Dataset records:
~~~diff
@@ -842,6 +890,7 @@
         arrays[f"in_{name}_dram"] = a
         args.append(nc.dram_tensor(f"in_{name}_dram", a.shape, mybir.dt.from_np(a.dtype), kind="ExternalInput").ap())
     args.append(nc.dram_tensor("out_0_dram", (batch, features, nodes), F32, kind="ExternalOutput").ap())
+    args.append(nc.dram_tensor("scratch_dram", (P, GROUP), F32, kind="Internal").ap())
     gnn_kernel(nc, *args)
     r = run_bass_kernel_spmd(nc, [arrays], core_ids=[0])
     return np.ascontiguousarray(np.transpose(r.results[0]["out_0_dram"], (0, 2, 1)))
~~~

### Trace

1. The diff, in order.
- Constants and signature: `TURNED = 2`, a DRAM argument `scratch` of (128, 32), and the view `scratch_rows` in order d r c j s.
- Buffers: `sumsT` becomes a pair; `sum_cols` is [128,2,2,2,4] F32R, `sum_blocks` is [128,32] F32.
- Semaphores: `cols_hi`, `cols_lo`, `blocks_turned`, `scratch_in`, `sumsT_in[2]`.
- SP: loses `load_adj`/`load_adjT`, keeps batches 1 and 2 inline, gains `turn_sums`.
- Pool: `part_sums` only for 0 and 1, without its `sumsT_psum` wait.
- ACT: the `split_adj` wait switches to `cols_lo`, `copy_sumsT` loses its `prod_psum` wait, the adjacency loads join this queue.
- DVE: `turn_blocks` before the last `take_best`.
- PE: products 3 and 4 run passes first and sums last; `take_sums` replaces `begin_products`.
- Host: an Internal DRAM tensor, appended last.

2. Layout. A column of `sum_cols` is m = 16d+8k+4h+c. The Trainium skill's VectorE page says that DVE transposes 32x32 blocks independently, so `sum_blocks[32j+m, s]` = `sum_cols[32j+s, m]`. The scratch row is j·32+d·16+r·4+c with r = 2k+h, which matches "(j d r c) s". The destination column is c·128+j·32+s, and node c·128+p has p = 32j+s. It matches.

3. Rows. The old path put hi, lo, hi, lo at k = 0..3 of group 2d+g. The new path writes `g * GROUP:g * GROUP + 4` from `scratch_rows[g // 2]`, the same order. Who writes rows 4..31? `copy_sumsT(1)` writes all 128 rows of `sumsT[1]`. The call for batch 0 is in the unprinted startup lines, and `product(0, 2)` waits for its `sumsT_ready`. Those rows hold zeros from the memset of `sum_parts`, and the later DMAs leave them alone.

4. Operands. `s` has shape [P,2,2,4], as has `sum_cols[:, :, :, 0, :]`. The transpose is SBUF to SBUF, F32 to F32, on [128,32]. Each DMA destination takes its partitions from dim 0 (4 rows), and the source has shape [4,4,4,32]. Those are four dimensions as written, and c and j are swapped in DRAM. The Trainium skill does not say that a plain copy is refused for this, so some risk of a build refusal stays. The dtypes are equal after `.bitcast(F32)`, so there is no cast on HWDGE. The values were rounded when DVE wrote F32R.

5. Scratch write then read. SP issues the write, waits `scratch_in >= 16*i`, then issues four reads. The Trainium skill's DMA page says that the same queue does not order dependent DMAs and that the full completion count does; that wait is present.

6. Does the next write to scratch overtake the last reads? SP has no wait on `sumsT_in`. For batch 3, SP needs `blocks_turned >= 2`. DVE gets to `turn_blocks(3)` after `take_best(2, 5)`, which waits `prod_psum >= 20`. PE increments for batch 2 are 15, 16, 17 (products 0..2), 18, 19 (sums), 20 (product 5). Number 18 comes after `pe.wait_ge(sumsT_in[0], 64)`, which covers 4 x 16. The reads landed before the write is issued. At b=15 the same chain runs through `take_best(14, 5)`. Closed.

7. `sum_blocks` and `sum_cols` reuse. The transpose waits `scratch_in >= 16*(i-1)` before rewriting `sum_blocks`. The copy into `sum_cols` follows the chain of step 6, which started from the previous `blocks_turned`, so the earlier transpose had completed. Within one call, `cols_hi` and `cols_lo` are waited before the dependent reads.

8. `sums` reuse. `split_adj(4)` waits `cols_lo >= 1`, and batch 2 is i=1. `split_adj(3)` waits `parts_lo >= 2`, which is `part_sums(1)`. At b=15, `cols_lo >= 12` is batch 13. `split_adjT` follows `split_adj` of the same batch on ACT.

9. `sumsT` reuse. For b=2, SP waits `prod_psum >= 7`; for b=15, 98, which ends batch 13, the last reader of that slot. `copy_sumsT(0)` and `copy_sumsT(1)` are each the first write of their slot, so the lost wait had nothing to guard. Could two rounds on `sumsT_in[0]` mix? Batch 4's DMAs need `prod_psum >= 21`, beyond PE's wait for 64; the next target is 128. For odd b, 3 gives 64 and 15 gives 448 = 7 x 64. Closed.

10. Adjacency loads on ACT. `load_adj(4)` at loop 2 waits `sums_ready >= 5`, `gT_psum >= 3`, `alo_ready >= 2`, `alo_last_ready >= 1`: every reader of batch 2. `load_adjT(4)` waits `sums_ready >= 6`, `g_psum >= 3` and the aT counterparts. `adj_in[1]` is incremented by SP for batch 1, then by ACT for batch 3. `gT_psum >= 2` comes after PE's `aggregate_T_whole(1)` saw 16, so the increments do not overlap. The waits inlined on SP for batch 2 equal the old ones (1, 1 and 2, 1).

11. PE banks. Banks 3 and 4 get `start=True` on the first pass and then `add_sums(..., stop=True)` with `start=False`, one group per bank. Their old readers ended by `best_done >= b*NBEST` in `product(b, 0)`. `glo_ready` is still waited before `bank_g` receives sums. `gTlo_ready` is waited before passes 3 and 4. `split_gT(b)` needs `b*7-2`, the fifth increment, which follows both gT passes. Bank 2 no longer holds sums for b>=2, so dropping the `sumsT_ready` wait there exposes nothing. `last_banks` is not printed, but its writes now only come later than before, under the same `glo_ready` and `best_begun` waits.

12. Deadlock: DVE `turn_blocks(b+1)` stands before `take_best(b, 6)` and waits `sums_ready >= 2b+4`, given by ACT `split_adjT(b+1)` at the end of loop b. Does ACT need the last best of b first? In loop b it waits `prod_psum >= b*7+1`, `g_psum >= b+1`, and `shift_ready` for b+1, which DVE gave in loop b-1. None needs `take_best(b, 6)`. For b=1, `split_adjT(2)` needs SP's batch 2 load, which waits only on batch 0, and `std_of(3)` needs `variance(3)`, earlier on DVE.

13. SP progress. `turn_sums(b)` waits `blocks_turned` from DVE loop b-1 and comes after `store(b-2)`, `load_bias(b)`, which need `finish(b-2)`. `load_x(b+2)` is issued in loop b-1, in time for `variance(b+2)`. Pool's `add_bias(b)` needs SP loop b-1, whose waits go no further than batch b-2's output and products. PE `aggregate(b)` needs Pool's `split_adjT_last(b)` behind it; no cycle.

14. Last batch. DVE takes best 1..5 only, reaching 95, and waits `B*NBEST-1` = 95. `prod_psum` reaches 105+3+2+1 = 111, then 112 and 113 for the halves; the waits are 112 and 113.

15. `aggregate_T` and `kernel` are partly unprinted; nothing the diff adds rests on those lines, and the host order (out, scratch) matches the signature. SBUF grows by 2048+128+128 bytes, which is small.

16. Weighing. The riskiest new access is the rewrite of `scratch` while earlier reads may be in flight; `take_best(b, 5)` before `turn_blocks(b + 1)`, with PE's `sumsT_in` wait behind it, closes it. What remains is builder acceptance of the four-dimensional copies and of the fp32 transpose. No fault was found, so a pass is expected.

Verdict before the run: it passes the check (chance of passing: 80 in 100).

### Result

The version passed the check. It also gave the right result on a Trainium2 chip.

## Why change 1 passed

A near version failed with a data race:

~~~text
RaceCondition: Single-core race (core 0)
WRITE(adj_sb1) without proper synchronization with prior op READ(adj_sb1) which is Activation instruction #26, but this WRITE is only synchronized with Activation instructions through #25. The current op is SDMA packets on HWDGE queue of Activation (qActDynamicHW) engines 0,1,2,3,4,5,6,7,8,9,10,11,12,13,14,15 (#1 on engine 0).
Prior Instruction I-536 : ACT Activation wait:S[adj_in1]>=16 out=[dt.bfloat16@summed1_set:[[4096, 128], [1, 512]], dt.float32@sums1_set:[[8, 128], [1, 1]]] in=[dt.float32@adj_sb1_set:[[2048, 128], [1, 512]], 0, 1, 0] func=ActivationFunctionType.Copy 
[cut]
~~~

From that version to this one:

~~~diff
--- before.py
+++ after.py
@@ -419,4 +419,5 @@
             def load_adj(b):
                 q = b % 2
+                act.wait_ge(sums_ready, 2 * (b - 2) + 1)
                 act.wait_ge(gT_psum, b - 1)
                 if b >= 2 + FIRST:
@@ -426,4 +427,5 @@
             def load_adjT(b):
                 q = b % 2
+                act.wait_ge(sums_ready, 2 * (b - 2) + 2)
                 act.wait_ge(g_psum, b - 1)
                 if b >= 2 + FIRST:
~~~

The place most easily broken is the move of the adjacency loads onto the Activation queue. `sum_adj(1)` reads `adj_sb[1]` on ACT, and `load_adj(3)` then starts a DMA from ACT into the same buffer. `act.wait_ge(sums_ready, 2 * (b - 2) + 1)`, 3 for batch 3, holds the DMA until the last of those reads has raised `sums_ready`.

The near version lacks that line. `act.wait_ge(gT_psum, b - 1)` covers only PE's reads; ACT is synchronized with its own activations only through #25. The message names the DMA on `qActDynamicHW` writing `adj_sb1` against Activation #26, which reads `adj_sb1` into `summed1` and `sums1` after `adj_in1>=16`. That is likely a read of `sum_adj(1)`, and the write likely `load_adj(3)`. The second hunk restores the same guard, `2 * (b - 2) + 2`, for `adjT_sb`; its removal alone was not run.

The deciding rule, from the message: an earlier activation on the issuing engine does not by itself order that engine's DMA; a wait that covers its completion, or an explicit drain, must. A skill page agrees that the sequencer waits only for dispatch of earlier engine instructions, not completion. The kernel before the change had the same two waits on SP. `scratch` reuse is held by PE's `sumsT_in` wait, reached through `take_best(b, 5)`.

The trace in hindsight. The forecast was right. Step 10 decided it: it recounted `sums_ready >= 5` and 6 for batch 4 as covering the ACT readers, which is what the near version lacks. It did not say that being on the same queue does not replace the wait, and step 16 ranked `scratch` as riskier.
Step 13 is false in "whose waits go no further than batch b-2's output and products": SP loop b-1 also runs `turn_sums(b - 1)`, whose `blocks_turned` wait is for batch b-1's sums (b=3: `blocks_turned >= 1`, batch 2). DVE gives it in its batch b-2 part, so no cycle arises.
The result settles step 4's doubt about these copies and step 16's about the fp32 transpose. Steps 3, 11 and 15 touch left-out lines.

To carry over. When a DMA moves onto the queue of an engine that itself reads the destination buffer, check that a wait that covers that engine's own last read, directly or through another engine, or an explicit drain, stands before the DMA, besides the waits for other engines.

[ACTION ITEM] Taking the entries above, restate exactly those lines that fall between the line with "is [128,32] F32." and the line with "3. Rows. The", keeping both of those lines too.

[ANSWER FOR THIS EXERCISE]
- Buffers: `sumsT` becomes a pair; `sum_cols` is [128,2,2,2,4] F32R, `sum_blocks` is [128,32] F32.
- Semaphores: `cols_hi`, `cols_lo`, `blocks_turned`, `scratch_in`, `sumsT_in[2]`.
- SP: loses `load_adj`/`load_adjT`, keeps batches 1 and 2 inline, gains `turn_sums`.
- Pool: `part_sums` only for 0 and 1, without its `sumsT_psum` wait.
- ACT: the `split_adj` wait switches to `cols_lo`, `copy_sumsT` loses its `prod_psum` wait, the adjacency loads join this queue.
- DVE: `turn_blocks` before the last `take_best`.
- PE: products 3 and 4 run passes first and sums last; `take_sums` replaces `begin_products`.
- Host: an Internal DRAM tensor, appended last.

2. Layout. A column of `sum_cols` is m = 16d+8k+4h+c. The Trainium skill's VectorE page says that DVE transposes 32x32 blocks independently, so `sum_blocks[32j+m, s]` = `sum_cols[32j+s, m]`. The scratch row is j·32+d·16+r·4+c with r = 2k+h, which matches "(j d r c) s". The destination column is c·128+j·32+s, and node c·128+p has p = 32j+s. It matches.

3. Rows. The old path put hi, lo, hi, lo at k = 0..3 of group 2d+g. The new path writes `g * GROUP:g * GROUP + 4` from `scratch_rows[g // 2]`, the same order. Who writes rows 4..31? `copy_sumsT(1)` writes all 128 rows of `sumsT[1]`. The call for batch 0 is in the unprinted startup lines, and `product(0, 2)` waits for its `sumsT_ready`. Those rows hold zeros from the memset of `sum_parts`, and the later DMAs leave them alone.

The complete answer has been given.